The latest innovation insight from Gama Compass
MANCHESTER – 28th June 2024: Fermentation and ‘non-animal dairy’ remain two of the hottest trends in the food industry. Our latest Innovation Insight focuses on a novel fungi-based dairy analogue that sees these two trends collide – Nature’s Fynd Dairy-Free Yoghurt.
Boasting “all the creaminess” of a conventional yoghurt in a dairy-free and “guilt-free” formulation, Nature’s Fynd Dairy-Free Yoghurt from The Fynder Group takes a novel approach to dairy alternatives by harnessing the power of fermentation, specifically the company’s Fy Protein technology. According to the makers, the technique involves combining a strain of fungi and a blend of nutrients inside a liquid-air interface to trigger high protein fermentation.

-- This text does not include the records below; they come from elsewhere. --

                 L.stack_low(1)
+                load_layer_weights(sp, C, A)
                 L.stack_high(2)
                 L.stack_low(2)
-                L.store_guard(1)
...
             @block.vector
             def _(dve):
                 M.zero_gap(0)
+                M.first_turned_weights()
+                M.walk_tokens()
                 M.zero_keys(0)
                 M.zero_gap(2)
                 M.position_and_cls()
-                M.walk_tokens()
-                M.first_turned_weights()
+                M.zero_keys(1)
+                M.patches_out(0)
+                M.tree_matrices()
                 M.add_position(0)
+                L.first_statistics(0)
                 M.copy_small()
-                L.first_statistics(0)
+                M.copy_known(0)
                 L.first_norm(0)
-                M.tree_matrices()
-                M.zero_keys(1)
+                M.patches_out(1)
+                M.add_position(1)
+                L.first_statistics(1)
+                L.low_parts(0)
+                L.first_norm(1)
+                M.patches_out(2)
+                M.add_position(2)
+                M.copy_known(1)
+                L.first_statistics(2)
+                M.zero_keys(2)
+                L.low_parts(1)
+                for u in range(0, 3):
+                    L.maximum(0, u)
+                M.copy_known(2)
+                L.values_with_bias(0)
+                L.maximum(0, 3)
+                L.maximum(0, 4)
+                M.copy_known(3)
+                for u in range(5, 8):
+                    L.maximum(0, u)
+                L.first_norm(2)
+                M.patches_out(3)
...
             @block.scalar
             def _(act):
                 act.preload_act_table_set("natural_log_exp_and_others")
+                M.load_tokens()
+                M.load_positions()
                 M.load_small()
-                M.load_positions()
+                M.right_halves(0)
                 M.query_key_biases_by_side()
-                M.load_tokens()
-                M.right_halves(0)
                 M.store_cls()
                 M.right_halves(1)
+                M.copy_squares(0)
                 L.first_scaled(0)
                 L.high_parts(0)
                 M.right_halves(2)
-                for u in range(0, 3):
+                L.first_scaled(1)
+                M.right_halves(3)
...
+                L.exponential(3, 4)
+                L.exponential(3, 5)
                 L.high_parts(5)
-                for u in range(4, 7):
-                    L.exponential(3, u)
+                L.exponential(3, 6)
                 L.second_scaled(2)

“As boundaries continue to be pushed in pursuit of lucrative new opportunities in dairy alternatives, culturing and fermentation technologies of the kind pioneered by The Fynder Group seem set to play a decisive role”, commented Gama insights director Tom Warden. “As such technologies mature and come ever closer to mimicking the taste and texture of dairy – and providing production at scale is successful at lowering cost – persuading consumers that ingredients based on these technologies are as ‘real’ and ‘natural’ as conventional dairy is likely to be key to unlocking their mainstream adoption”.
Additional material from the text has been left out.